• **What to produce**
Look below for the line containing "2. Bank 5 turn" and the line containing "5. Is M0 overwritten"; repeat exactly those two lines and all lines between them, and nothing else.

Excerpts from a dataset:

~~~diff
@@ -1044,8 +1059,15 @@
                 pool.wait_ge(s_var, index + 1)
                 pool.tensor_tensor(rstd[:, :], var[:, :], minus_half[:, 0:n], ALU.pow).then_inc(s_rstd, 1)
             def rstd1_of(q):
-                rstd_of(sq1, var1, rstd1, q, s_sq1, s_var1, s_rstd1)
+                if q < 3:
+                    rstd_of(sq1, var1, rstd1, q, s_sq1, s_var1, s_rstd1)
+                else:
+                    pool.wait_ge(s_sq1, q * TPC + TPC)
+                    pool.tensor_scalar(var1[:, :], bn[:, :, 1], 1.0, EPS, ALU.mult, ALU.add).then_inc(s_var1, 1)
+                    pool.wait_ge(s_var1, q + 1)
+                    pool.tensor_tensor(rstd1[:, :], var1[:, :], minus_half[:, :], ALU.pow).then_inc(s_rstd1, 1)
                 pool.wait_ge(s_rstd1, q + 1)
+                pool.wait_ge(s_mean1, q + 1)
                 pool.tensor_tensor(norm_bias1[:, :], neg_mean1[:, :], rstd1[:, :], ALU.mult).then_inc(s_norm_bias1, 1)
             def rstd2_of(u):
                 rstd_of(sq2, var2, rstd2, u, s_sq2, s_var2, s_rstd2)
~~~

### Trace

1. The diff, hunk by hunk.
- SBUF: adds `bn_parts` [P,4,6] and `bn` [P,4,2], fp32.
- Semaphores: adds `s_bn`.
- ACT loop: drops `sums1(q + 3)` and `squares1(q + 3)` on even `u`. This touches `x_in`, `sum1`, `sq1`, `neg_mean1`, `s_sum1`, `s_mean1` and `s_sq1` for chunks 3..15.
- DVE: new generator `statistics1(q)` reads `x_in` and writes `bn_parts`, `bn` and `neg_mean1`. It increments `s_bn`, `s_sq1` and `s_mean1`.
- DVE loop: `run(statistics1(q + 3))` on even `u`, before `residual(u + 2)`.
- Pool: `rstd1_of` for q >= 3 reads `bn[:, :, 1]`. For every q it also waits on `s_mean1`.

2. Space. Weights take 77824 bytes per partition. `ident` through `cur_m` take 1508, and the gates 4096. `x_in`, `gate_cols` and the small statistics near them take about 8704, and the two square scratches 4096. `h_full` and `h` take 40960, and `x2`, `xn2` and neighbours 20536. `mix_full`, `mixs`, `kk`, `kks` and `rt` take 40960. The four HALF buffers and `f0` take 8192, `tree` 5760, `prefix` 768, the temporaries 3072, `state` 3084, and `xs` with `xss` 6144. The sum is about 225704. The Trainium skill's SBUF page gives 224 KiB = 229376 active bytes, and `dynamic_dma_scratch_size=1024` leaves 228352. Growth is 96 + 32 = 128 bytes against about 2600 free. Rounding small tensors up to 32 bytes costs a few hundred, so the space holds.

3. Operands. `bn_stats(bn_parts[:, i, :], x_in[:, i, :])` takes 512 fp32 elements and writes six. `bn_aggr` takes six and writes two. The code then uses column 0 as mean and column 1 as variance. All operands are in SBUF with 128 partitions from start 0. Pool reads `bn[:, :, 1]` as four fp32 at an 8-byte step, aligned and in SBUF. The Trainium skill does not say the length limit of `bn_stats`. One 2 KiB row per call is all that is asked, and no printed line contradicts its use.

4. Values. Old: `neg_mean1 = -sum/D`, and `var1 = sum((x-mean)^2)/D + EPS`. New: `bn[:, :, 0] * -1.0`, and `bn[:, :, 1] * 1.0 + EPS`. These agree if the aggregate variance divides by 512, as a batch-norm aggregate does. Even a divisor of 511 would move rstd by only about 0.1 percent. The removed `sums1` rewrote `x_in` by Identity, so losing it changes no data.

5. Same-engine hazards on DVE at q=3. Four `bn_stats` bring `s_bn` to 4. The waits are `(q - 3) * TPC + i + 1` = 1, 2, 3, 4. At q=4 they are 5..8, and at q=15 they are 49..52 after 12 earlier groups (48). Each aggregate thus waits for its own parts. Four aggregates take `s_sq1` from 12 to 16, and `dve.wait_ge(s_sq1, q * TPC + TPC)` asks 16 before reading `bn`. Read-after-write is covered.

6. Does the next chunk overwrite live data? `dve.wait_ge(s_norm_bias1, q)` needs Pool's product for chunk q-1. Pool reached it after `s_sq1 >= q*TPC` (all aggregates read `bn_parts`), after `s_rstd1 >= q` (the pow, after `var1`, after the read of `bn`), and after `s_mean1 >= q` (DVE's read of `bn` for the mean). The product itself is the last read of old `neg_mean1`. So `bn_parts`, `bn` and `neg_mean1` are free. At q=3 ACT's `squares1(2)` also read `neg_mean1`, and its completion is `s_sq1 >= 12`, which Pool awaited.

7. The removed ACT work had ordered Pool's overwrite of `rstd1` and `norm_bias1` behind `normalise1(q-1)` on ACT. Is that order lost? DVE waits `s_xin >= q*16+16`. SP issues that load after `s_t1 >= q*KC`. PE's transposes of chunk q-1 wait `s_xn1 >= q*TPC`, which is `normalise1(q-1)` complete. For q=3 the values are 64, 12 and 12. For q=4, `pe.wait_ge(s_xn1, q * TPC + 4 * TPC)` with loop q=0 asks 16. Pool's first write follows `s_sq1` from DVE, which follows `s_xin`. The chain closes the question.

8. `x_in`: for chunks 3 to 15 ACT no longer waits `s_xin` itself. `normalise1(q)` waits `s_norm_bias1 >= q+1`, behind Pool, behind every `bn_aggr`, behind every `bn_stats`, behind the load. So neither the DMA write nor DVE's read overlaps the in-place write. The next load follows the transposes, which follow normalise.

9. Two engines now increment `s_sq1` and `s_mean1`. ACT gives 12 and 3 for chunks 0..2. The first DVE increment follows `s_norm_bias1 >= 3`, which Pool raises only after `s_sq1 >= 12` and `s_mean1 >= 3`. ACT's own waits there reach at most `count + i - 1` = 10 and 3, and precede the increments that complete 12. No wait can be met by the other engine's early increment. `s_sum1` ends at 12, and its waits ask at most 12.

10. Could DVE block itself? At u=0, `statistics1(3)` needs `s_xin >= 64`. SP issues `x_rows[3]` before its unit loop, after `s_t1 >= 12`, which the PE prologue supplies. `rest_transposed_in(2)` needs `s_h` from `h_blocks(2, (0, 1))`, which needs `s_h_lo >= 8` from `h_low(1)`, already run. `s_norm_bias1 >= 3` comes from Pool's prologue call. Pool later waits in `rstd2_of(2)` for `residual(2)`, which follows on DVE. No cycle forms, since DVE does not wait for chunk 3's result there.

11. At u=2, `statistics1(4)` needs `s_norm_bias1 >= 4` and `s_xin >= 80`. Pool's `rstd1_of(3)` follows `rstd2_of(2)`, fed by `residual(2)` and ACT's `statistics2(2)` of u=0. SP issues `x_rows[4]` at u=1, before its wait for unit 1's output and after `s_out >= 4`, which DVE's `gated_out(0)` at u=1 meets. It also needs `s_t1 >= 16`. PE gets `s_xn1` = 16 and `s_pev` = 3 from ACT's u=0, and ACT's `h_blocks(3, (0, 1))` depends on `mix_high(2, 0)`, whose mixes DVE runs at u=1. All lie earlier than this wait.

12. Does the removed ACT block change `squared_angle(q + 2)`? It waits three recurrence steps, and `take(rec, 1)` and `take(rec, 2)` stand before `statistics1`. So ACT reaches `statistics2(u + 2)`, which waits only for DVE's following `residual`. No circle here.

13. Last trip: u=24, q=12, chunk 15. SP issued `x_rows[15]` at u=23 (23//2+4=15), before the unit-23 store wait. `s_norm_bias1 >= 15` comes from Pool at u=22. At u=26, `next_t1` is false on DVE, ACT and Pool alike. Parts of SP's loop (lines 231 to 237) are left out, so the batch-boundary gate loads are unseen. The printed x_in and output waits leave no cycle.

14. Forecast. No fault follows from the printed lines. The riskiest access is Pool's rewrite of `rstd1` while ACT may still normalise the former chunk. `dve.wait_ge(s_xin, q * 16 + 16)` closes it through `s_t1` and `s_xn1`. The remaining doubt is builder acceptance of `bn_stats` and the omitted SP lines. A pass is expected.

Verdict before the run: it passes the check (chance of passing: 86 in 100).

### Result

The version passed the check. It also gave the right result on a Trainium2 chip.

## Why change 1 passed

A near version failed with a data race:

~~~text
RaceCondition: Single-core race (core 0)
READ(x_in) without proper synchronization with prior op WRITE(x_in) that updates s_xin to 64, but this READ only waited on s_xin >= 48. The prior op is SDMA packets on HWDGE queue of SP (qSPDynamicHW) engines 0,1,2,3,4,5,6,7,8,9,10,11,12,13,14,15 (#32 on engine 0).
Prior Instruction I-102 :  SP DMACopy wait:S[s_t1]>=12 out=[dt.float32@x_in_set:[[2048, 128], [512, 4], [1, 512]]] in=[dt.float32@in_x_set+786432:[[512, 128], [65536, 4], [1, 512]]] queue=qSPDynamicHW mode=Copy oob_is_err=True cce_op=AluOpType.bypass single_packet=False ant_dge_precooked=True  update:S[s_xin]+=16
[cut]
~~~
--
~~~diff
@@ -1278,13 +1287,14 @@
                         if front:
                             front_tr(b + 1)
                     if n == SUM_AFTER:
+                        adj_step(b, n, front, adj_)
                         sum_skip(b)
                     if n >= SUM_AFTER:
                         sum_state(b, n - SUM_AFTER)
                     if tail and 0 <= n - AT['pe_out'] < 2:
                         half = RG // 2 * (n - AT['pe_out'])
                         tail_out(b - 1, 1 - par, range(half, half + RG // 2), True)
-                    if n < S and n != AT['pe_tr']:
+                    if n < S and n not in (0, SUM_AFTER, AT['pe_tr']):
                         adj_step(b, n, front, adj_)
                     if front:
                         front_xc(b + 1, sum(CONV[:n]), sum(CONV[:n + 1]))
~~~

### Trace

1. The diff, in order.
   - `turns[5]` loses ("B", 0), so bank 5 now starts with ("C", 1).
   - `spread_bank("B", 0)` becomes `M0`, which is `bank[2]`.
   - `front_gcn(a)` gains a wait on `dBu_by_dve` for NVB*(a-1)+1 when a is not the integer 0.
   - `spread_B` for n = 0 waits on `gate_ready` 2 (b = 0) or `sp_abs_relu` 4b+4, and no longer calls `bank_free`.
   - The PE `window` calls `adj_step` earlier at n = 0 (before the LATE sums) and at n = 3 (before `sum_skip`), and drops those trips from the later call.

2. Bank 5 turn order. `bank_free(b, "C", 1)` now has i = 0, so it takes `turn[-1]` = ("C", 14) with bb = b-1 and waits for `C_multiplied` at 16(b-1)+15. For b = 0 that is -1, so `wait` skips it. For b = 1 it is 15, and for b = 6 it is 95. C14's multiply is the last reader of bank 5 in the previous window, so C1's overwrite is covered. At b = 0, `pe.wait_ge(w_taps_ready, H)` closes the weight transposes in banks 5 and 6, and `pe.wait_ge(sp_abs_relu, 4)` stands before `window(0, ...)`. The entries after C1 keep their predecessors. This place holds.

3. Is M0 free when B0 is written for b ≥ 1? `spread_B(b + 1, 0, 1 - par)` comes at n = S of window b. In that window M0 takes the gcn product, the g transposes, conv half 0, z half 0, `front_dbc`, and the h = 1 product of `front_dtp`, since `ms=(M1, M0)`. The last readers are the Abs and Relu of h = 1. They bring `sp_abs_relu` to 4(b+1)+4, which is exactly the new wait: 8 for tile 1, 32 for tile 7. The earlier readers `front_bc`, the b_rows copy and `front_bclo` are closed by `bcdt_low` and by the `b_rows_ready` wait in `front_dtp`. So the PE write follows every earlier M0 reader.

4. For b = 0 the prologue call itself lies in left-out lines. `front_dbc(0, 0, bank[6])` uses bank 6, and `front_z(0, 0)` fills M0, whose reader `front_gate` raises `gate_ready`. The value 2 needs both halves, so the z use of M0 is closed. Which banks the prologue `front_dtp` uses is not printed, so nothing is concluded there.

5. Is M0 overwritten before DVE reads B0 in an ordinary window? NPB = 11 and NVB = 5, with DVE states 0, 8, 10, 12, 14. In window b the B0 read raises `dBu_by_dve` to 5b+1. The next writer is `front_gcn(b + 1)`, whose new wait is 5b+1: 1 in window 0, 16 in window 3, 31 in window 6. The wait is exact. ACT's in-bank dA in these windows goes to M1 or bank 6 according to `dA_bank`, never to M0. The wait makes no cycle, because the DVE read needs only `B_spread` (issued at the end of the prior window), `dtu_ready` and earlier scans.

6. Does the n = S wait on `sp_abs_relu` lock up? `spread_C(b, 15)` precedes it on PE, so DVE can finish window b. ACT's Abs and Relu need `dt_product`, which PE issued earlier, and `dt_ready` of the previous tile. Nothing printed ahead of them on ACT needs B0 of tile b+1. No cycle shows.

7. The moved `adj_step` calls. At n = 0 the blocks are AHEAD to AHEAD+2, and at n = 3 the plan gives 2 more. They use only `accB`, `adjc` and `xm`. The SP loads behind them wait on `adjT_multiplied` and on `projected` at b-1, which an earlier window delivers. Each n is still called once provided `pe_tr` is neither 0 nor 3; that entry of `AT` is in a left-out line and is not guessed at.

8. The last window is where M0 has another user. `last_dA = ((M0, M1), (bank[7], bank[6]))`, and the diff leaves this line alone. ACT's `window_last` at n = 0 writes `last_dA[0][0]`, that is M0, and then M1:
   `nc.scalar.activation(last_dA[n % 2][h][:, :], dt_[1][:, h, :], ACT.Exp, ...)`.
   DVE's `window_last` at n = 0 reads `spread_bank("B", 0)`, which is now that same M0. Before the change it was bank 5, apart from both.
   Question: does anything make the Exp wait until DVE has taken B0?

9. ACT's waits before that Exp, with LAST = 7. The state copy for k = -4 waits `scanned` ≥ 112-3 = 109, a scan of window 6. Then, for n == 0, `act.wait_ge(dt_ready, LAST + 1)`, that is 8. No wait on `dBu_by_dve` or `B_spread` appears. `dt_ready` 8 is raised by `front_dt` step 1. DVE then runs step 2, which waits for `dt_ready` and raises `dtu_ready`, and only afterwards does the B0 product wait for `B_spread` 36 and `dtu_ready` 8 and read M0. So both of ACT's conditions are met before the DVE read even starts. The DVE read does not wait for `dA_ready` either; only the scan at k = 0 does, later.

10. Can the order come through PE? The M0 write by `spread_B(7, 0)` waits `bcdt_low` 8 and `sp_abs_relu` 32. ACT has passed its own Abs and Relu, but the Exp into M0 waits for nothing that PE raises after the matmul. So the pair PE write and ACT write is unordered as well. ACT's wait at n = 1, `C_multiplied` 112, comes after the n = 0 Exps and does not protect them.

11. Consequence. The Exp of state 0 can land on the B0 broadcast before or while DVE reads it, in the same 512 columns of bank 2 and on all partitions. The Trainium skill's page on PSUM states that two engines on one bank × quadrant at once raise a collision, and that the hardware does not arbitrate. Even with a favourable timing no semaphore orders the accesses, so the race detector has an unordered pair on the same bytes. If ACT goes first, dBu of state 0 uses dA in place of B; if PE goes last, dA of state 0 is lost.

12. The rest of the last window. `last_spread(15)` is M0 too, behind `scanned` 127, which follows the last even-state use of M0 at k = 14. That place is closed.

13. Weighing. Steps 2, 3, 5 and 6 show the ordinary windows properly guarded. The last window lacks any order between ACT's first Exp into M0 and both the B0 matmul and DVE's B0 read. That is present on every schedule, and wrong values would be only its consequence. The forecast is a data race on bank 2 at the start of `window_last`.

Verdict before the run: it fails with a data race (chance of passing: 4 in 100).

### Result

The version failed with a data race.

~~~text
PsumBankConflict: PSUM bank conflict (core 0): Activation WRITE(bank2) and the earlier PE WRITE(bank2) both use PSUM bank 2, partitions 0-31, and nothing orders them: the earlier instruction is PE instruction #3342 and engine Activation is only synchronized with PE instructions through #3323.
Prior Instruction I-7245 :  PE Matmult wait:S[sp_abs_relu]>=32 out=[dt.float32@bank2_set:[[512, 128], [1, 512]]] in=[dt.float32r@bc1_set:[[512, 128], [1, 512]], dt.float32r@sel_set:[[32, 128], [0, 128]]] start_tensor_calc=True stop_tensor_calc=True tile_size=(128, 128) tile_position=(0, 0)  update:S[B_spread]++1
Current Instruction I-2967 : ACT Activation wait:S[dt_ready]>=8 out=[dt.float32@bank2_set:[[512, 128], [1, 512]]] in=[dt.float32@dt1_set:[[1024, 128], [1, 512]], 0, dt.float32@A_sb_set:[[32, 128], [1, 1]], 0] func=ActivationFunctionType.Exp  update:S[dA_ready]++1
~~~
...
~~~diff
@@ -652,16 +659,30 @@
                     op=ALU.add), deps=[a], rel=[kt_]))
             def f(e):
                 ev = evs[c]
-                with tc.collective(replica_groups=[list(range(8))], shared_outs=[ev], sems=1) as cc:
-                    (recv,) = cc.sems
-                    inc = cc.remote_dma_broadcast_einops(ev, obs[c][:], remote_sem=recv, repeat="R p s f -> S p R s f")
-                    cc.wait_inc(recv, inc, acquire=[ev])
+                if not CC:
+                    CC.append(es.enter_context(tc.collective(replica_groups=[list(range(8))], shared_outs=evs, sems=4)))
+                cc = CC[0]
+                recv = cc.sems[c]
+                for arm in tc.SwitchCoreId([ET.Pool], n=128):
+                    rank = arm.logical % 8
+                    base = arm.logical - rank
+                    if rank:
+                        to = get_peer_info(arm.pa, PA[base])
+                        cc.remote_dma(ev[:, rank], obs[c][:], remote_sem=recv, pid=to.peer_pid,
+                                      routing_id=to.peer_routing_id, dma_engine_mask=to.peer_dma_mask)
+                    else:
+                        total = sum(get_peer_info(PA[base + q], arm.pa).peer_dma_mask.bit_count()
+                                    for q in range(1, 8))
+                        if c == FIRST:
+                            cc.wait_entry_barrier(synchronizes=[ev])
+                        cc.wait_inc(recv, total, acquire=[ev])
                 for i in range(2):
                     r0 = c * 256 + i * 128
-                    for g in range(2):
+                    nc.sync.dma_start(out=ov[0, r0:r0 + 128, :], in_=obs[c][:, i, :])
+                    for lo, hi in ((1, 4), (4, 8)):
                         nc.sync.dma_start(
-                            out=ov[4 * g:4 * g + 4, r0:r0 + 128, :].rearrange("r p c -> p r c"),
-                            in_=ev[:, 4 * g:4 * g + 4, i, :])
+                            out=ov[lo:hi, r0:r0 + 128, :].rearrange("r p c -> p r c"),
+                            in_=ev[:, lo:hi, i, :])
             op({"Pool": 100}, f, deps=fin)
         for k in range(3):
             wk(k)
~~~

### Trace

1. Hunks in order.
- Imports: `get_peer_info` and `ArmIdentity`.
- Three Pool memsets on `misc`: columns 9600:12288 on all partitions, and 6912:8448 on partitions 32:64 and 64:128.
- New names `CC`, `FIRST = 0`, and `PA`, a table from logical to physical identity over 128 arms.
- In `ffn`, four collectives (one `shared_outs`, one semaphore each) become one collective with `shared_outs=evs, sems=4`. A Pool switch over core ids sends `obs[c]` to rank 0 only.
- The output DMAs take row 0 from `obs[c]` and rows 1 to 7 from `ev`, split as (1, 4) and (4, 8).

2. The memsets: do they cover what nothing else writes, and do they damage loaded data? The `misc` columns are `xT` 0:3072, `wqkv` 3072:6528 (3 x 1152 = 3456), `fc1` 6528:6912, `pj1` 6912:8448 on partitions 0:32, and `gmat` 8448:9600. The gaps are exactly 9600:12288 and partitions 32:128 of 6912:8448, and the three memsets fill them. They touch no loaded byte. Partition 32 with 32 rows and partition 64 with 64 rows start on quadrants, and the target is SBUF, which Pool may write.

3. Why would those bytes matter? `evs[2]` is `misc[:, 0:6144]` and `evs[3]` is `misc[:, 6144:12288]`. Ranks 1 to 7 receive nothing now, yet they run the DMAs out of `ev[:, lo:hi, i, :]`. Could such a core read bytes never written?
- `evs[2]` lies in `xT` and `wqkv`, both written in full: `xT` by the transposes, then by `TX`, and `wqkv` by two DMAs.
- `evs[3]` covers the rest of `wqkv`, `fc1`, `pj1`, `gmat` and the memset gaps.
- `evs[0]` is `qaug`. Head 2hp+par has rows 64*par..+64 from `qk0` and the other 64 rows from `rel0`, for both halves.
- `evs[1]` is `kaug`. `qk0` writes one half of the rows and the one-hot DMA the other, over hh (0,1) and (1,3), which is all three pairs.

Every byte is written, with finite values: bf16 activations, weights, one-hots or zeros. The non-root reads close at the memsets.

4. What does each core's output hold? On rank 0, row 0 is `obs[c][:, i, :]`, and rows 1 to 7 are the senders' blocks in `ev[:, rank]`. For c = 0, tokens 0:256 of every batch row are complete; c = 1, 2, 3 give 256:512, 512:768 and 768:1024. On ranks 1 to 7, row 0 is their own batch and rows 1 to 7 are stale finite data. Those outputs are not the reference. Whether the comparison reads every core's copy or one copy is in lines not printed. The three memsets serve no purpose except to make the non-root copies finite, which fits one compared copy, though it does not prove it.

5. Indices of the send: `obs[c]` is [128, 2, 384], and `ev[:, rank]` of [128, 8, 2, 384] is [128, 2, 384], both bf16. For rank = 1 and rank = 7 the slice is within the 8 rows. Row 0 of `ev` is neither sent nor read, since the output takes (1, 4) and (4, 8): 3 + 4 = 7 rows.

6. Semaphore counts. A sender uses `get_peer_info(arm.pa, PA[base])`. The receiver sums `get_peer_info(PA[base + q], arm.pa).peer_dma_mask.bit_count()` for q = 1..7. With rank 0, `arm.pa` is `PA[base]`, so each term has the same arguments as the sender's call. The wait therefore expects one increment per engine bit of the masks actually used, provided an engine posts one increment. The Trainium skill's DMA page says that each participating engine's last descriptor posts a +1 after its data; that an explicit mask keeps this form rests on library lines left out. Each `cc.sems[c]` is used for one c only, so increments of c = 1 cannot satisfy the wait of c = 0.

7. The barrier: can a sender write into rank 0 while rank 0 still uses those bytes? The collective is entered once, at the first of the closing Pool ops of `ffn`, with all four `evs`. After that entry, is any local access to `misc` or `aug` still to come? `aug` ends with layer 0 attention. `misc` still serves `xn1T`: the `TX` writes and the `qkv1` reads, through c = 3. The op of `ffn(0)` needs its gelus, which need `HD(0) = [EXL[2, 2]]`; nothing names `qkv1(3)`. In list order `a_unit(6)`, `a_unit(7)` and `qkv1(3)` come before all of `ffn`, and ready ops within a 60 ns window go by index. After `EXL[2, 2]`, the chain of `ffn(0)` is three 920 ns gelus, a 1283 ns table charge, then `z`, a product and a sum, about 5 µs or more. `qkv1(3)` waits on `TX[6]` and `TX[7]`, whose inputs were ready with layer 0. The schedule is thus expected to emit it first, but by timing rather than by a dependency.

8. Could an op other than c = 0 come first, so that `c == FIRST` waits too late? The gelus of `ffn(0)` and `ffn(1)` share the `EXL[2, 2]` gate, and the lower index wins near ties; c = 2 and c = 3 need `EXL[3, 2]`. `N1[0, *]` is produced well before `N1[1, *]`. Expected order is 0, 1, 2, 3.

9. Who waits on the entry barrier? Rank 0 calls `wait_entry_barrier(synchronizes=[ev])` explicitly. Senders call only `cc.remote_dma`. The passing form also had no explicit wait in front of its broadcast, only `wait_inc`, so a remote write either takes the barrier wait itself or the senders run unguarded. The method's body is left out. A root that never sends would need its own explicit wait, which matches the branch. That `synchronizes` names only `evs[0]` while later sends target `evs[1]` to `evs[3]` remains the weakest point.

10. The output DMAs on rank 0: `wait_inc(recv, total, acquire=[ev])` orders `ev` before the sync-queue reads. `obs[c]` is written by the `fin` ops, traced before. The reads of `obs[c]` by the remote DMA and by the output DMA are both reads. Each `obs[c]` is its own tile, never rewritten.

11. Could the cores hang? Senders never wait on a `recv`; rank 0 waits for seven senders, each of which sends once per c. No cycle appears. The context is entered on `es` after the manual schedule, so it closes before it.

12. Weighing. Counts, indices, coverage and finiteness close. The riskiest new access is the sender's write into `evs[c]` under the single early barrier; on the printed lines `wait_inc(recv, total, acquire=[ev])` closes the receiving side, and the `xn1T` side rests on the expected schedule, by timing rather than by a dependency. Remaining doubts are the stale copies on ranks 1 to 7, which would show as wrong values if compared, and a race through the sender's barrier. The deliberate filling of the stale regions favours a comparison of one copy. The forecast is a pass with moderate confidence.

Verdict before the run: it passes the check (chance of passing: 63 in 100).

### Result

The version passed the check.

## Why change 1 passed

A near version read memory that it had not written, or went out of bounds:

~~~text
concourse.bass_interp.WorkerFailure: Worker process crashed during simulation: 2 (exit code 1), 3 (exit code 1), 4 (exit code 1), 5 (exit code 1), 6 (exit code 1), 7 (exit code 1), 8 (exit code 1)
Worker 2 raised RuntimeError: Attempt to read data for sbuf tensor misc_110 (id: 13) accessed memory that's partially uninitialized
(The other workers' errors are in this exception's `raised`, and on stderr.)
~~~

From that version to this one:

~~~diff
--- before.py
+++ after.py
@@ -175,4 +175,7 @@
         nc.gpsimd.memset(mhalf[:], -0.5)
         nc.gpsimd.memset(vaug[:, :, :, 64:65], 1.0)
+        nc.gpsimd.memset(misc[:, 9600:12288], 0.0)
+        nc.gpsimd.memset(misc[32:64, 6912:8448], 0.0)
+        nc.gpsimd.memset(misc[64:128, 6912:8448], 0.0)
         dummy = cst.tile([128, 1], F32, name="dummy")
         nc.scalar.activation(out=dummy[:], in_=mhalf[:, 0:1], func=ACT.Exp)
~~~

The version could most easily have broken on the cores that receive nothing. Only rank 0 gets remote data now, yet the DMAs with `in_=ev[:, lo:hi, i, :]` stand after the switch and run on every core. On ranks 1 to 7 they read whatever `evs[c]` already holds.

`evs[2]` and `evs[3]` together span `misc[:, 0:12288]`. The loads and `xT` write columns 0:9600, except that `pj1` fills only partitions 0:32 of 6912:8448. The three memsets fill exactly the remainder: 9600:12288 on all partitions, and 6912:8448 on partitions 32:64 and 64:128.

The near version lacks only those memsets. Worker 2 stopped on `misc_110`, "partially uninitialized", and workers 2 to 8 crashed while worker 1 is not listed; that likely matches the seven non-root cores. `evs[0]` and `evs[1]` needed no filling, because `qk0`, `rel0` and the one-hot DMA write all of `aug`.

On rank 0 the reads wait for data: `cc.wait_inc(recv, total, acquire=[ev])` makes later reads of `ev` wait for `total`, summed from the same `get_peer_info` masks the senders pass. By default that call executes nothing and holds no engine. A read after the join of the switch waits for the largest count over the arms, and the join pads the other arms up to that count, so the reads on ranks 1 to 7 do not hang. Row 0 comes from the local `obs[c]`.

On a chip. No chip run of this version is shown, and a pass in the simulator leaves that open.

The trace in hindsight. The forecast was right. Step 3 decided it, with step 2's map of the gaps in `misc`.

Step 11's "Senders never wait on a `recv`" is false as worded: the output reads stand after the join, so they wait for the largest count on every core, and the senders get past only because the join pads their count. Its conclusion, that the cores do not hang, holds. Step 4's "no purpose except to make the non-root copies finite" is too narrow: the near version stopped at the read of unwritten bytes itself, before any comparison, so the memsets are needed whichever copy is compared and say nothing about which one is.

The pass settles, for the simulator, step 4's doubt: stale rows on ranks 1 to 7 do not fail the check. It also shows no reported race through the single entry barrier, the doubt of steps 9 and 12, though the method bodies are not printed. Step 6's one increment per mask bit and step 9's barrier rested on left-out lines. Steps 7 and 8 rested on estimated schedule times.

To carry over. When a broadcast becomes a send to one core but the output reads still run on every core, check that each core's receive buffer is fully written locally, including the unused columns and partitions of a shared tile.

• **Expected output**
2. Bank 5 turn order. `bank_free(b, "C", 1)` now has i = 0, so it takes `turn[-1]` = ("C", 14) with bb = b-1 and waits for `C_multiplied` at 16(b-1)+15. For b = 0 that is -1, so `wait` skips it. For b = 1 it is 15, and for b = 6 it is 95. C14's multiply is the last reader of bank 5 in the previous window, so C1's overwrite is covered. At b = 0, `pe.wait_ge(w_taps_ready, H)` closes the weight transposes in banks 5 and 6, and `pe.wait_ge(sp_abs_relu, 4)` stands before `window(0, ...)`. The entries after C1 keep their predecessors. This place holds.

3. Is M0 free when B0 is written for b ≥ 1? `spread_B(b + 1, 0, 1 - par)` comes at n = S of window b. In that window M0 takes the gcn product, the g transposes, conv half 0, z half 0, `front_dbc`, and the h = 1 product of `front_dtp`, since `ms=(M1, M0)`. The last readers are the Abs and Relu of h = 1. They bring `sp_abs_relu` to 4(b+1)+4, which is exactly the new wait: 8 for tile 1, 32 for tile 7. The earlier readers `front_bc`, the b_rows copy and `front_bclo` are closed by `bcdt_low` and by the `b_rows_ready` wait in `front_dtp`. So the PE write follows every earlier M0 reader.

4. For b = 0 the prologue call itself lies in left-out lines. `front_dbc(0, 0, bank[6])` uses bank 6, and `front_z(0, 0)` fills M0, whose reader `front_gate` raises `gate_ready`. The value 2 needs both halves, so the z use of M0 is closed. Which banks the prologue `front_dtp` uses is not printed, so nothing is concluded there.

5. Is M0 overwritten before DVE reads B0 in an ordinary window? NPB = 11 and NVB = 5, with DVE states 0, 8, 10, 12, 14. In window b the B0 read raises `dBu_by_dve` to 5b+1. The next writer is `front_gcn(b + 1)`, whose new wait is 5b+1: 1 in window 0, 16 in window 3, 31 in window 6. The wait is exact. ACT's in-bank dA in these windows goes to M1 or bank 6 according to `dA_bank`, never to M0. The wait makes no cycle, because the DVE read needs only `B_spread` (issued at the end of the prior window), `dtu_ready` and earlier scans.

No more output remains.